RQ1: How MAESTRO Supported Decision Making

MAESTRO improved decision quality. While task success rates did not differ significantly, two reverse proxies for decision quality dropped under MAESTRO:

  • Violation Count (panel a): MAESTRO significantly reduced violations of hard preferences (β=−0.80, p=.047), meaning the final tickets matched what users had asked for more often.
  • Unpreferred Selection Count (panel b): MAESTRO produced fewer unpreferred picks during the booking process (β=−0.56, p=.008). Voice further reduced unpreferred selections compared to Text (β=−0.45, p=.029).

Task completion time was directionally longer under MAESTRO due to GUI-adaptation overhead, but the difference was not significant.

MAESTRO and Voice shaped how users talked to the agent. Looking at utterance categories:

  • Preference Statements (panel c) were significantly more frequent in Voice than Text (β=0.34, p=.002), regardless of condition.
  • Action Requests (panel d) increased under MAESTRO (β=0.39, p=.006) and under Voice (β=0.68, p < .001).

Together, these patterns suggest that MAESTRO and Voice encouraged more active, expressive interaction without inflating overall verbosity (information-seeking and total utterance counts did not change significantly).

RQ2: How Users Perceived MAESTRO

Participants clearly preferred MAESTRO over Baseline. A post-study ranking across all four conditions yielded a significant Friedman test (χ²(3)=22.45, p < .001). Pairwise Wilcoxon tests confirmed MAESTRO was preferred over Baseline in both Text (Δ=−1.03, p < .001) and Voice (Δ=−0.48, p=.028). Mean ranks placed MAESTRO Text first (1.64), then MAESTRO Voice (2.61), Baseline Text (2.67), and Baseline Voice (3.09). When asked for a single top choice, 19 of 32 participants picked MAESTRO Text. In open-ended responses, participants praised the side-by-side layout, the system's ability to retain preferences across backtracking, and the perceived sense of control from direct GUI manipulation.

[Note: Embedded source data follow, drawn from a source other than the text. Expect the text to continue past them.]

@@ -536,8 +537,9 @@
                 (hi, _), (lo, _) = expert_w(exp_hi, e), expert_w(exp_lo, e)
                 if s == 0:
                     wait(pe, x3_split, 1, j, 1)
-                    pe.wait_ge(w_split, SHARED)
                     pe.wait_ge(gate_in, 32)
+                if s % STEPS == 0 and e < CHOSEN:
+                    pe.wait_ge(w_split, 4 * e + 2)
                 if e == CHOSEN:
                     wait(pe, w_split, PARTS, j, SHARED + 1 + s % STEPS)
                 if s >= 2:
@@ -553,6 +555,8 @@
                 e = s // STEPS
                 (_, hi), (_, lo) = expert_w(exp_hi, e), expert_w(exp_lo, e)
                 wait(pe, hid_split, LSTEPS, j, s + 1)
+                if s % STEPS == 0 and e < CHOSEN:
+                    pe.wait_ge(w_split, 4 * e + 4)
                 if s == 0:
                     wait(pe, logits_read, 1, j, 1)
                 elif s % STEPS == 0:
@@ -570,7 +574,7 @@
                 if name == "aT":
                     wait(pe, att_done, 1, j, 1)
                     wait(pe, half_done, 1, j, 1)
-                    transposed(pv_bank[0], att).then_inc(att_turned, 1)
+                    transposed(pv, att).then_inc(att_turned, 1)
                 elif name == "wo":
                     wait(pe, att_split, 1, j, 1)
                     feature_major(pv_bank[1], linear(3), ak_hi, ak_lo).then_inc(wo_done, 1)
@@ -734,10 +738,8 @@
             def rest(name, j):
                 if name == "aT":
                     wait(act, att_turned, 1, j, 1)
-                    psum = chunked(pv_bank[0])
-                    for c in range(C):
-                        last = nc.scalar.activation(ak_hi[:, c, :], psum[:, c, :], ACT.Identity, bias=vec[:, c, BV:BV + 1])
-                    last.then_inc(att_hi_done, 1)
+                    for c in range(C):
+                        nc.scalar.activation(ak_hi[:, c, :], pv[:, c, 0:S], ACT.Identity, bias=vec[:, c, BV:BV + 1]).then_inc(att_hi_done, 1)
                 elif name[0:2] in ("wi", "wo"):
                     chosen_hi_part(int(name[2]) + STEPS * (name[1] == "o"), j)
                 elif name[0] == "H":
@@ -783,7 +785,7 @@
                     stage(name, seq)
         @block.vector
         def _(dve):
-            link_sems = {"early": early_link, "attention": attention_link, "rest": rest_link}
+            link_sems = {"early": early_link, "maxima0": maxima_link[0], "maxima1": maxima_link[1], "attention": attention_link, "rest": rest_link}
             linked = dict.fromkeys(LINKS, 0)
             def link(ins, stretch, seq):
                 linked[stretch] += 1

Verbosity in Voice mode amplified user burden. The User Burden Scale (panel e) showed a significant Condition × Mode interaction (β=0.30, p=.030): burden rose with MAESTRO in Voice but fell with MAESTRO in Text. MAESTRO produced about 20 more agent utterances per task (β=0.51, p < .001) due to its continuous feedback during GUI adaptation. Combined with the turn-taking constraints of TTS (no interruption, recognition errors, latency), this verbosity disproportionately taxed Voice users, as P4 noted: "I felt that the narrator was reading too much of the script... I need to wait for the agent to complete its script before I could give my feedback."

Design Implications

Three takeaways for agentic decision support in CAGs:

  • Preference-aware adaptation improves decision quality, not by making tasks faster but by helping users notice and avoid suboptimal options within the visual context.
  • GUI adaptation reshapes conversation patterns, shifting users toward preference expression and direct action requests instead of repeated information seeking.
  • Modality matters: Voice invites richer preference language but compounds burden when the agent is verbose, suggesting designs should let users interrupt, skim, or quiet adaptation feedback under voice.